What is occurring and is obscured by the headlines that scream of some new Jihadist attack, is the increasing realization among both advanced and developing nations that the common denominator of the Islamists is their effort to destroy the economic centers of the both the West and every other nation. There can be no progress anywhere if the movement characterized as al Qaeda and bearing dozens of other names, is not isolated and destroyed.

Thus, despite being blamed in part for the 7-11 Mumbai attacks, even Pakistan’s General Musharref condemned them as a "heinous act." Pakistan, partitioned to be a home for Muslims who did not want to live in India, has its own problems with the Jihadists, but has also been very accommodating to them in the past.

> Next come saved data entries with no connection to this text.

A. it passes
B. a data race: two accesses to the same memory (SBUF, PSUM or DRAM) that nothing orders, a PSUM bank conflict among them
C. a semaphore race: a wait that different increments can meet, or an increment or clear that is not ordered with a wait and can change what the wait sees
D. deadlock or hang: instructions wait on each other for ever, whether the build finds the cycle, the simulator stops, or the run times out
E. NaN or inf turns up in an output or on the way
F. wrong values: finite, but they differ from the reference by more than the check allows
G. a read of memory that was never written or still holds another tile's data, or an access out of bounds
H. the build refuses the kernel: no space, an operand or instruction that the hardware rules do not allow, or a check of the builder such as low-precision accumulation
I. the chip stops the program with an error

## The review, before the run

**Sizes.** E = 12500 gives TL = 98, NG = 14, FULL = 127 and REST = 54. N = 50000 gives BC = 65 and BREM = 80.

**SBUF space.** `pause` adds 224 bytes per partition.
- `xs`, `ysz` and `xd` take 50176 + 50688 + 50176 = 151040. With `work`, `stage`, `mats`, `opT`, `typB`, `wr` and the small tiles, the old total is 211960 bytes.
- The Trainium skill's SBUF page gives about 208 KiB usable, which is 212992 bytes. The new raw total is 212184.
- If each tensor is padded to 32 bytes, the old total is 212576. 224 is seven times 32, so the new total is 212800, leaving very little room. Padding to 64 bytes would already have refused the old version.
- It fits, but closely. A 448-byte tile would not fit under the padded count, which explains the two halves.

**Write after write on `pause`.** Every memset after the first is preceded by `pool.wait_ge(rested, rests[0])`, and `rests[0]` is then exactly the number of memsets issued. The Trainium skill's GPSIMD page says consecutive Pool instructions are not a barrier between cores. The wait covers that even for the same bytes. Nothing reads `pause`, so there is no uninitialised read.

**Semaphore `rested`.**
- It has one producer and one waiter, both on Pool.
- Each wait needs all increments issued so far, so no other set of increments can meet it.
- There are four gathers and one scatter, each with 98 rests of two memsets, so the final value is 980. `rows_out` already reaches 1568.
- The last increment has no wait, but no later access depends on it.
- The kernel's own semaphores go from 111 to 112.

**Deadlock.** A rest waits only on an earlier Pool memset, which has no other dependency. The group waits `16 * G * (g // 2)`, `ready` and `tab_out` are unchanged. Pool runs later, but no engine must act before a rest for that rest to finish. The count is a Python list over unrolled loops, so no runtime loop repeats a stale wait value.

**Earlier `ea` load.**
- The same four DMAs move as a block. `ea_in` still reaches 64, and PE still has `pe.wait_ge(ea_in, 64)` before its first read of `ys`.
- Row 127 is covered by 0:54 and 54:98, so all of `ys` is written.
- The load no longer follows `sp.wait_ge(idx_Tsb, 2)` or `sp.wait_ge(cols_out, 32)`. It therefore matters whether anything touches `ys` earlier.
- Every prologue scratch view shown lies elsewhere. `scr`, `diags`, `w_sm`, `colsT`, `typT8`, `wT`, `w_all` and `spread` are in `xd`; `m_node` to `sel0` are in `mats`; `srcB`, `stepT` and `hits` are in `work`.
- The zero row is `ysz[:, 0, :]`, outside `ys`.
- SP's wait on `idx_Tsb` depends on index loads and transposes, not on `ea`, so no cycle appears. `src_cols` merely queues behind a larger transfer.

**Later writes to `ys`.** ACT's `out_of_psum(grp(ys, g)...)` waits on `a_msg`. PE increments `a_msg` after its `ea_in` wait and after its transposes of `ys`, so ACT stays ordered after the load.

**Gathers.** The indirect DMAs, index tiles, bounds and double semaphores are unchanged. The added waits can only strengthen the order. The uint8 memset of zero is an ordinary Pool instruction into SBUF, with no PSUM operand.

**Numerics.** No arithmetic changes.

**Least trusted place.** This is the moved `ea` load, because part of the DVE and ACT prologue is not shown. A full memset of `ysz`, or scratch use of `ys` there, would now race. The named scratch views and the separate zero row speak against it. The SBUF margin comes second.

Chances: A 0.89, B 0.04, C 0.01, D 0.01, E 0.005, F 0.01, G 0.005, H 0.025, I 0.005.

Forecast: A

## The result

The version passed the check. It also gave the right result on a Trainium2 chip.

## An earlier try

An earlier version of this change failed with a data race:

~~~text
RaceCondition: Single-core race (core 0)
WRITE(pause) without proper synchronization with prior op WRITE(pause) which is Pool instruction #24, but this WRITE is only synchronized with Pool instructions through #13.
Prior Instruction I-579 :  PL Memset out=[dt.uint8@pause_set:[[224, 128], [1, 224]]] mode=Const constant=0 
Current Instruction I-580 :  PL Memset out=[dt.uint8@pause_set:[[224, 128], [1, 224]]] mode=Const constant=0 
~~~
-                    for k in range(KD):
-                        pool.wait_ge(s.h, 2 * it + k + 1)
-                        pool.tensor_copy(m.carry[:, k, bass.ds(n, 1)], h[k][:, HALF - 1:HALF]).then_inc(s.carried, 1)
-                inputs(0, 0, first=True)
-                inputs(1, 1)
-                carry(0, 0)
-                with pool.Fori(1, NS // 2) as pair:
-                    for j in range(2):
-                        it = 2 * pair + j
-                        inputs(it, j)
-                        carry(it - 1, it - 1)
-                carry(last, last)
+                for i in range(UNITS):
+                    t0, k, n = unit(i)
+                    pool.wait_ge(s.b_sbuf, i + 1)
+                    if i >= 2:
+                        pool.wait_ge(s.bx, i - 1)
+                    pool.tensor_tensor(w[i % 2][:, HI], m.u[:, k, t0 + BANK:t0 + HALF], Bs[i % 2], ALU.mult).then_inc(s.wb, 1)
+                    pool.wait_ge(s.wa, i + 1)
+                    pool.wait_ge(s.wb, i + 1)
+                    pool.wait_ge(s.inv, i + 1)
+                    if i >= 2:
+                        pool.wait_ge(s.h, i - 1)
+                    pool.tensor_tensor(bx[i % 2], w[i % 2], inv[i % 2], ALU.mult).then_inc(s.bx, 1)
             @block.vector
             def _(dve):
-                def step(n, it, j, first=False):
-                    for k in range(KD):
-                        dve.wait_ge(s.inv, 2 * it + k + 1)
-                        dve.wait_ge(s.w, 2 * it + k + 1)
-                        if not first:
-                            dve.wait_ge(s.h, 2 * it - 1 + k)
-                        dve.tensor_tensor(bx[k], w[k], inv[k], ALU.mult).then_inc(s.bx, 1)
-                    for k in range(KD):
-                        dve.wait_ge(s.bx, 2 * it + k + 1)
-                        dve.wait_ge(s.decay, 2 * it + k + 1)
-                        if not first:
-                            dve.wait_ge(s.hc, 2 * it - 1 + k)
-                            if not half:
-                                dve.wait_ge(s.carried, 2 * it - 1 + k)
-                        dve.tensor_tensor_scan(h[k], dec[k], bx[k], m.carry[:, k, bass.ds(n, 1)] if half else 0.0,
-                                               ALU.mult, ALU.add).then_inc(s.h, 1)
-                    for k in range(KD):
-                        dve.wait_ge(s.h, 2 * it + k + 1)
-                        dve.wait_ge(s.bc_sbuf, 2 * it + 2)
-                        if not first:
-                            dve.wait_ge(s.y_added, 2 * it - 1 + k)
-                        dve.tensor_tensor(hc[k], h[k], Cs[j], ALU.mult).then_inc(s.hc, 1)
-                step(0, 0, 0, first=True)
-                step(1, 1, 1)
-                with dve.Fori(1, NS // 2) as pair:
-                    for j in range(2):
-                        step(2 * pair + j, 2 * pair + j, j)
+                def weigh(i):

The leaders of both India and Pakistan understand that Osama bin Laden wants to foment a war between these two nuclear powers on the Asian subcontinent.

Walid Phares, a senior fellow with the Foundation of Democracies, a Washington, D.C. think tank, has pointed out that America’s declared enemy, Osama bin Laden, has also identified Hindus as equally vile and called for their blood. Barely 60 miles from downtown Washington, "a number of American-born believers in jihad and followers of al Qaeda’s ideology were training in urban combat" as a cell with ties to the Lashkar-e-Tayyaba terrorists in India.

The cliché is that it’s a small world. And it’s true. The attacks in Mumbai mirror the attacks in London, Madrid, and a long list of nations worldwide.